Interdisciplinarity and the Future of Knowledge

Tuesday April 14: 10am Eastern, 10pm China
Zoom: 695-290-0771

Interdisciplinarity lies at the heart of Duke Kunshan University’s innovative curriculum for the 21st century. Recently DKU appointed James Miller, Co-Director of the Humanities Research Center to be its first Associate Dean of Interdisciplinary Strategy. Join Professor Miller and students from the HumanSpace+ research group as they embark on a series of conversations with leading theorists and practitioners of interdisciplinarity in the world today to explore how interdisciplinarity is tied to innovation and future of knowledge.

Simon Goldhill

The first conversation in this series is with Professor Simon Goldhill from Cambridge University. Professor Goldhill was the first director of CRRASH,  the Centre for Research in Arts, Humanities and Social Sciences at Cambridge University. During his tenure as director, CRRASH  became the world’s leading interdisciplinary research institute of its kind, employing over 40 postdoctoral researchers on a number of groundbreaking collaborative projects.

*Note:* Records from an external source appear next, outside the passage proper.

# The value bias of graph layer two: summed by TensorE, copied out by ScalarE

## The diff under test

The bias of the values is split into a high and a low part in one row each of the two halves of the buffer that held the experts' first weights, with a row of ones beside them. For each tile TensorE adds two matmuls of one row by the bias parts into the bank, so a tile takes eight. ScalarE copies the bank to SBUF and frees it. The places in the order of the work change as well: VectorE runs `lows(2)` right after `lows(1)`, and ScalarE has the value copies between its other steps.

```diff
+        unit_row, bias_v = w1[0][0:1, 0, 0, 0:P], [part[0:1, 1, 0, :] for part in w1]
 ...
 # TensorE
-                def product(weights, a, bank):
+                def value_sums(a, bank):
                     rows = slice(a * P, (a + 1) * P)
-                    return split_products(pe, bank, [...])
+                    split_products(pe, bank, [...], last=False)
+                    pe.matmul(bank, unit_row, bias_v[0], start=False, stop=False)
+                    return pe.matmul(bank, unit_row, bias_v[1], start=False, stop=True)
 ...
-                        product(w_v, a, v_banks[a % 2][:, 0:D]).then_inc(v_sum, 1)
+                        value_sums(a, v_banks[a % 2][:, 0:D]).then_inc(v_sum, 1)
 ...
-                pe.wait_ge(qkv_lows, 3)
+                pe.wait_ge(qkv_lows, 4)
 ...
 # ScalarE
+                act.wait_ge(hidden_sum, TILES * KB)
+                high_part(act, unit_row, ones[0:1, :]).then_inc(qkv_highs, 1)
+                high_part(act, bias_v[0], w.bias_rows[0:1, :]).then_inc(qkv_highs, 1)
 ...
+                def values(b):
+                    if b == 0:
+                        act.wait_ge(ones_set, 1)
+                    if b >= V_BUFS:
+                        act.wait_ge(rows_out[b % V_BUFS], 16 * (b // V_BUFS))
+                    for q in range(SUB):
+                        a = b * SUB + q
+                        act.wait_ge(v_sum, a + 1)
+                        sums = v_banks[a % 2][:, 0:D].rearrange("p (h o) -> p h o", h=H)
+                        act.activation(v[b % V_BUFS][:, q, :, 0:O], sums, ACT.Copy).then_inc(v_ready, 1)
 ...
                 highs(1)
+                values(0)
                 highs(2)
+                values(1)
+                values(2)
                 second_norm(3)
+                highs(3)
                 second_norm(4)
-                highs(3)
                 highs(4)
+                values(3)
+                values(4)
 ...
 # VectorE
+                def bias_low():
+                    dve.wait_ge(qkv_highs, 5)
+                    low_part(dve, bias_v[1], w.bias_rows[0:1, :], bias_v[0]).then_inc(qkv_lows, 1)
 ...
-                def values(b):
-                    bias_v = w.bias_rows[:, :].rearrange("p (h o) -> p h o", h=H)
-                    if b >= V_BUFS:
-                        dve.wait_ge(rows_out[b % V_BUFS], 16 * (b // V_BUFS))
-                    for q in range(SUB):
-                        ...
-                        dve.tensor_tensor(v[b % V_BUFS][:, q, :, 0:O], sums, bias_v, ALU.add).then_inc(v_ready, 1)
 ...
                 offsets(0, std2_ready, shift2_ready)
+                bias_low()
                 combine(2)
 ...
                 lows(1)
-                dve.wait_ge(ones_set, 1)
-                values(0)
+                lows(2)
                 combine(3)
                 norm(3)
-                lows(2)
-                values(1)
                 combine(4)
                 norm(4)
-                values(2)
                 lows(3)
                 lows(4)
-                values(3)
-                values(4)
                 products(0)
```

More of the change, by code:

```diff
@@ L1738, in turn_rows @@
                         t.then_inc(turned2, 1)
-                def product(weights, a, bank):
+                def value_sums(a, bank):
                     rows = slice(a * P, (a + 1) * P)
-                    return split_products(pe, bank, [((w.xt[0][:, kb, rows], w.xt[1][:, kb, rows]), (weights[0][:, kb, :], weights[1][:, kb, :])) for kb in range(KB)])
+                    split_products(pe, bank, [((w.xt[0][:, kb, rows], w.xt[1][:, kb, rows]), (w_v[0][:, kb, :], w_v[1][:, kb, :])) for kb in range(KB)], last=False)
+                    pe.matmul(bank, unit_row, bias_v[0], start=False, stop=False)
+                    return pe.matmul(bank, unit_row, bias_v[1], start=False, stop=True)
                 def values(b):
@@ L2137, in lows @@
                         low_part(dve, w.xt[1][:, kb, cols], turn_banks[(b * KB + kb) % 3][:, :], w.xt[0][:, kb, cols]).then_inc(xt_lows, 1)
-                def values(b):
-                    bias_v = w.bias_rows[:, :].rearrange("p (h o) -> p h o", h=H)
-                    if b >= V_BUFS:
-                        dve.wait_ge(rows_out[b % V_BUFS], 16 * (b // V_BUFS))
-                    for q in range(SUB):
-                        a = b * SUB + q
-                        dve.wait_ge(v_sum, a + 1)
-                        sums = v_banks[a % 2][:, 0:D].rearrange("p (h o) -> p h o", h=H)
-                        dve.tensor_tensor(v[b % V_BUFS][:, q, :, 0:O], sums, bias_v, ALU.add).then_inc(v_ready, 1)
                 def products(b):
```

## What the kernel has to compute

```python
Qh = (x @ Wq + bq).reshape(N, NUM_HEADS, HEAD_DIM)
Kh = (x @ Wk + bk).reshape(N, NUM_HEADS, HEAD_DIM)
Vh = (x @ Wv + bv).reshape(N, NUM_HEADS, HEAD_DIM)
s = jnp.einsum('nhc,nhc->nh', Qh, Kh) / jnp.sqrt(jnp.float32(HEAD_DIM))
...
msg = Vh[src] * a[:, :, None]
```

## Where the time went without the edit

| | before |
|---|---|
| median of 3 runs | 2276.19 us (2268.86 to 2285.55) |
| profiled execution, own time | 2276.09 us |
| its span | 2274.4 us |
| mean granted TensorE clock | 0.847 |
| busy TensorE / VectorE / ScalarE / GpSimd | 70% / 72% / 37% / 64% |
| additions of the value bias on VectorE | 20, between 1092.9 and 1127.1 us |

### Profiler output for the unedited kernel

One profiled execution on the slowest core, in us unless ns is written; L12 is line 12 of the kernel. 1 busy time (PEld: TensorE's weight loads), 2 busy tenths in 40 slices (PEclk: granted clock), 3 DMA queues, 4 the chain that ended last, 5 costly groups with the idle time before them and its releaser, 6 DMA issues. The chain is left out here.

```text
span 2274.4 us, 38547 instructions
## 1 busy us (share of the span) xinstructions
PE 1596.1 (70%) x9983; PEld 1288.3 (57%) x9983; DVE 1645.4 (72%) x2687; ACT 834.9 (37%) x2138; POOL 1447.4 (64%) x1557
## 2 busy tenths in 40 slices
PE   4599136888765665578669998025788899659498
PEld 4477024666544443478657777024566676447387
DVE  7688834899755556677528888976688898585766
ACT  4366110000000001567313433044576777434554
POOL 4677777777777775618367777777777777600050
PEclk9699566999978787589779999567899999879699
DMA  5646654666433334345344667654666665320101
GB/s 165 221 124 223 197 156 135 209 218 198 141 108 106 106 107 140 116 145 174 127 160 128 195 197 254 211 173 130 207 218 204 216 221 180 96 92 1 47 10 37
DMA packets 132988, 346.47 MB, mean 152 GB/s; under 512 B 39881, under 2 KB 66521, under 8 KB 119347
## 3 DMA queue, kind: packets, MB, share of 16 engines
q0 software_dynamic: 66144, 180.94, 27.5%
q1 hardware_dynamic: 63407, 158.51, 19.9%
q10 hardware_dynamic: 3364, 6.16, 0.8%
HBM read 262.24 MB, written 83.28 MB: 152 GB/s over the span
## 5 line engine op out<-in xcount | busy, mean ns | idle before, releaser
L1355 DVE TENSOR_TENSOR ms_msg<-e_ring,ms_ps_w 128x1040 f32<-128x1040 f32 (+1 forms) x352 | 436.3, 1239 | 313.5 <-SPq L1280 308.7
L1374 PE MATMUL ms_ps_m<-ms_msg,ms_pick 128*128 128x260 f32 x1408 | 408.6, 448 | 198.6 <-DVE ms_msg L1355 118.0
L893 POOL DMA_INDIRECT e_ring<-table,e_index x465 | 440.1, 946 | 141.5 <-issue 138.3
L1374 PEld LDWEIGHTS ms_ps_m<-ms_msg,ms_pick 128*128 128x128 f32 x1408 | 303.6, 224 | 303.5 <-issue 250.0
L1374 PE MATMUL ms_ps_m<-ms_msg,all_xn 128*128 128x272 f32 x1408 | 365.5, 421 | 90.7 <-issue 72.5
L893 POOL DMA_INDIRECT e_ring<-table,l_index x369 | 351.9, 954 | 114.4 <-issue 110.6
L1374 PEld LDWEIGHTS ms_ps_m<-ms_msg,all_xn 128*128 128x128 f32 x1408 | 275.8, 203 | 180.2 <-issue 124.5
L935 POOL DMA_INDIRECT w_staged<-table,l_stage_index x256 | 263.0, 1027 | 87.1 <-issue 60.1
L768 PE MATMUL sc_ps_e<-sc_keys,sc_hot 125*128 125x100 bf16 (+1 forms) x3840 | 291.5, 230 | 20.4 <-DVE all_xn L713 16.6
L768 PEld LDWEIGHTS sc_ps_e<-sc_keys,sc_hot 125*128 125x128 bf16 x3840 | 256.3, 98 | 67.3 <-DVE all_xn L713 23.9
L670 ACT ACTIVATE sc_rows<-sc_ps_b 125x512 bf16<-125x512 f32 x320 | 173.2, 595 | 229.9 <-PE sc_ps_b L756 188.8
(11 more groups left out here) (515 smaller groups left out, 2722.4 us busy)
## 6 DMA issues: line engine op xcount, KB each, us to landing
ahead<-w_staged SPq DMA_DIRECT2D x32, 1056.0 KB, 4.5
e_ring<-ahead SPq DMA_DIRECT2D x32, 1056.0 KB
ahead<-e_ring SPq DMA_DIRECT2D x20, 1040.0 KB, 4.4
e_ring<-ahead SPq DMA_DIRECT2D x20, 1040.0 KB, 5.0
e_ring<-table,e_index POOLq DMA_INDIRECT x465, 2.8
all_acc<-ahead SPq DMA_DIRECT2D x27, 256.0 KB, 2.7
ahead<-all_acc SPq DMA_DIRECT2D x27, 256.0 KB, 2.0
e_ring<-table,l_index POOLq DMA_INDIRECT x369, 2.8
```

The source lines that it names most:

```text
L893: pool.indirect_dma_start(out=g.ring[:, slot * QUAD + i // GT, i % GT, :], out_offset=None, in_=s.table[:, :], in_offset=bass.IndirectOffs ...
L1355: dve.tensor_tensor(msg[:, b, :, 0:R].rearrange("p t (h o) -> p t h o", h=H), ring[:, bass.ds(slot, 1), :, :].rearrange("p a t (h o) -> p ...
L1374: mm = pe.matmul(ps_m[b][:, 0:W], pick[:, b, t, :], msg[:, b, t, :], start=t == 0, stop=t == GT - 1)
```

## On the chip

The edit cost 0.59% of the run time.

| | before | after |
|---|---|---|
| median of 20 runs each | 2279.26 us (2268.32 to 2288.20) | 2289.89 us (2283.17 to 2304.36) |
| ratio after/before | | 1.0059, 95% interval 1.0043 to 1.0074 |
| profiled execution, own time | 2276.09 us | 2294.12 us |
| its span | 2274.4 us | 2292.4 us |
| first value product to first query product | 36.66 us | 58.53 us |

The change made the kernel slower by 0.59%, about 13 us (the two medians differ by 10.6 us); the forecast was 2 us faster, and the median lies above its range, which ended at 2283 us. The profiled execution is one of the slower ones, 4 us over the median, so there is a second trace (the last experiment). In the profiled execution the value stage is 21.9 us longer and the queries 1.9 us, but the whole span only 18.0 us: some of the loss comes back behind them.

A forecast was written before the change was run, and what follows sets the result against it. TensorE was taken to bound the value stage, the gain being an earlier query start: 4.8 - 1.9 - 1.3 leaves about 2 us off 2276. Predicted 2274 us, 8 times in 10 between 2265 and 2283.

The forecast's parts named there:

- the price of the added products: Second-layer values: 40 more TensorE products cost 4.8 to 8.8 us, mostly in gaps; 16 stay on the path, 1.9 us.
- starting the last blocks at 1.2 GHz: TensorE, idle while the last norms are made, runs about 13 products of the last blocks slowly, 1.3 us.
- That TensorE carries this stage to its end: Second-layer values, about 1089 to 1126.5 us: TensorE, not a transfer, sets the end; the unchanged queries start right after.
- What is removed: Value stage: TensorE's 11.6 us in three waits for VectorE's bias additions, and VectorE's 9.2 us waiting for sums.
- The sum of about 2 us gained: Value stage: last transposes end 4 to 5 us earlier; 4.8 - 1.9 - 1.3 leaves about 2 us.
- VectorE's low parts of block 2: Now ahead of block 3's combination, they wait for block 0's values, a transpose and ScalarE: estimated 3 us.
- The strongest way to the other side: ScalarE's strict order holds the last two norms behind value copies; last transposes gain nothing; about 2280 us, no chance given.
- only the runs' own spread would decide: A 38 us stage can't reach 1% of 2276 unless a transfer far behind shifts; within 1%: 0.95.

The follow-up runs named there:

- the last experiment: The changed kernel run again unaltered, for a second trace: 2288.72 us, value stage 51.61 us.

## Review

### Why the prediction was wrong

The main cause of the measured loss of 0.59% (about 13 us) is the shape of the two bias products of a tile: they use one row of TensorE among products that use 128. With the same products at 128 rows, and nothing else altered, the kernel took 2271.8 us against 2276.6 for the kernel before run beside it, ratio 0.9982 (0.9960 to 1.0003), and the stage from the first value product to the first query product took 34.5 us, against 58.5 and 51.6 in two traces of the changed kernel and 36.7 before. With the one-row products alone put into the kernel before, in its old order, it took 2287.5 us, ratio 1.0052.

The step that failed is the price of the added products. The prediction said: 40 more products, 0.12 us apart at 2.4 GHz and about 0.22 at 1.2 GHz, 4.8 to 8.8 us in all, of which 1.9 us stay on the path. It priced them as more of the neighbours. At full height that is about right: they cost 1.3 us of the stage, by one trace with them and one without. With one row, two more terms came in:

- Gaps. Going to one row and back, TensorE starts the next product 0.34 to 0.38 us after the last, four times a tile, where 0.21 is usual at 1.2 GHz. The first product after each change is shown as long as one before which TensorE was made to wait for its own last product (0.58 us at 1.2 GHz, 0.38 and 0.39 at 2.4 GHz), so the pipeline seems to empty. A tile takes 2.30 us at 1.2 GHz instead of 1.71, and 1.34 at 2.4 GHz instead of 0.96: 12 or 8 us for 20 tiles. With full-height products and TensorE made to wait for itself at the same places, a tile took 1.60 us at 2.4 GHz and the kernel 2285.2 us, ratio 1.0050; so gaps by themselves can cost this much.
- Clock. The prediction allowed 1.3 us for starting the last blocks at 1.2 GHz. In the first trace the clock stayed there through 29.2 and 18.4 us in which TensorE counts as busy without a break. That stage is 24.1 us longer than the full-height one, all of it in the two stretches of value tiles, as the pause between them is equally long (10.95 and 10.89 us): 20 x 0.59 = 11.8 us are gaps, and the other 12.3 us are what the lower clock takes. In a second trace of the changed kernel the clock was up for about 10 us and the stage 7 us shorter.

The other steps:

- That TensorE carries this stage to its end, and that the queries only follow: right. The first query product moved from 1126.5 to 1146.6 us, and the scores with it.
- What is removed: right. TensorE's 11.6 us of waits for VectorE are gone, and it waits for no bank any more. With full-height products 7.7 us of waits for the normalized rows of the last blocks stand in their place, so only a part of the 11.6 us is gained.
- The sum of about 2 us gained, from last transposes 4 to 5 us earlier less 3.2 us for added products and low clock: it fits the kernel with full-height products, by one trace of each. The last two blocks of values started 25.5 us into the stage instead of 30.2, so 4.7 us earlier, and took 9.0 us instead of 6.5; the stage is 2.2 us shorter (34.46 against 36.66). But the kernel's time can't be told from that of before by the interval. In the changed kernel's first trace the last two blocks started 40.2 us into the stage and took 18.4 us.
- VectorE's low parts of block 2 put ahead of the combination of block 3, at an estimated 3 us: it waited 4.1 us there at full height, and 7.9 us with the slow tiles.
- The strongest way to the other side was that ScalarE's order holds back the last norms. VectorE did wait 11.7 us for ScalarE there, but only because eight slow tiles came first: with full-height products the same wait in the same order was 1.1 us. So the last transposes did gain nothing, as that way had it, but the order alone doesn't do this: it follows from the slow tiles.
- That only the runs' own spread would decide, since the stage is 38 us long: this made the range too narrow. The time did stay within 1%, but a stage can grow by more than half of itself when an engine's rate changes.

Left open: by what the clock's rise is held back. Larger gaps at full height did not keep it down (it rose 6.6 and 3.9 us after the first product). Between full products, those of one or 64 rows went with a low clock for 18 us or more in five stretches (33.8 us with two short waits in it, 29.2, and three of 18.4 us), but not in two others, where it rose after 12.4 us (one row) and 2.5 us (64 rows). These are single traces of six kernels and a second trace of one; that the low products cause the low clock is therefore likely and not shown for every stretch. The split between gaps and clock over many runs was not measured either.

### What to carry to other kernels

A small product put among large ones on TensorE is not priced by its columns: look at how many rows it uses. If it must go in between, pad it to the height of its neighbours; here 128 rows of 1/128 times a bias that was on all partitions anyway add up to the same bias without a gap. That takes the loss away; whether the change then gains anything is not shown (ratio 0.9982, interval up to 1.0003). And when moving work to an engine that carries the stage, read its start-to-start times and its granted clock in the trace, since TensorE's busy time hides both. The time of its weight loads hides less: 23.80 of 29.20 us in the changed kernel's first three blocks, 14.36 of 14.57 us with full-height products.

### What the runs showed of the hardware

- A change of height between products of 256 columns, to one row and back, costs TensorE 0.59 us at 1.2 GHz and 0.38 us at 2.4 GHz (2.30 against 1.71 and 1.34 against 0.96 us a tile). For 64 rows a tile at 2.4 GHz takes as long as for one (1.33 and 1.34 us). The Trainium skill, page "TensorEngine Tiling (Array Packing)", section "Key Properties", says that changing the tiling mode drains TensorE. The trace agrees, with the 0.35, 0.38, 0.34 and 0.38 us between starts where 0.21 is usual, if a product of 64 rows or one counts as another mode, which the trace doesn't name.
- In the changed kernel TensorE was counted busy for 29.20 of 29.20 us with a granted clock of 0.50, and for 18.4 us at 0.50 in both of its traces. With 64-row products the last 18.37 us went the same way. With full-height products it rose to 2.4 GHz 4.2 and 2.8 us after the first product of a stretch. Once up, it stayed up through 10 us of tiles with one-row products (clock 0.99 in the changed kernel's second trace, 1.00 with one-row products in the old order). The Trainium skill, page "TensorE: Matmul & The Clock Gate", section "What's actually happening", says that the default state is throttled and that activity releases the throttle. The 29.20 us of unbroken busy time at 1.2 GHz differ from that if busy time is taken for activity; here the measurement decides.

During this conversation, we will discuss a number of key theoretical and practical questions about interdisciplinarity, innovation, collaboration and cross-cultural knowledge production.

  • How does training in the traditional disciplines of the university actually contribute to the current global crises such as COVID-19, global climate change, social inequality, or democratic erosion?
  • Is interdisciplinarity in fact a kind of higher educational reform movement whose outcome might be the restructuring of the traditional taxonomies of knowledge production in the contemporary university?
  • The key disciplines and taxonomies of knowledge in the contemporary university derive from the classical civilizations of ancient Greece and Rome. When key concepts such as “science” or “religion” were introduced to China and Japan neologisms such as  kexue 科学 and zongjiao 宗教 were created, in effect negating China’s long history of science and religion. How should the disciplines of the university, especially in the humanities, better adapt to categories of indigenous knowledge production?

Grappling with these questions directly addresses DKU’s aspiration to be a leading global university in China that takes innovation in curriculum, pedagogy and research to heart.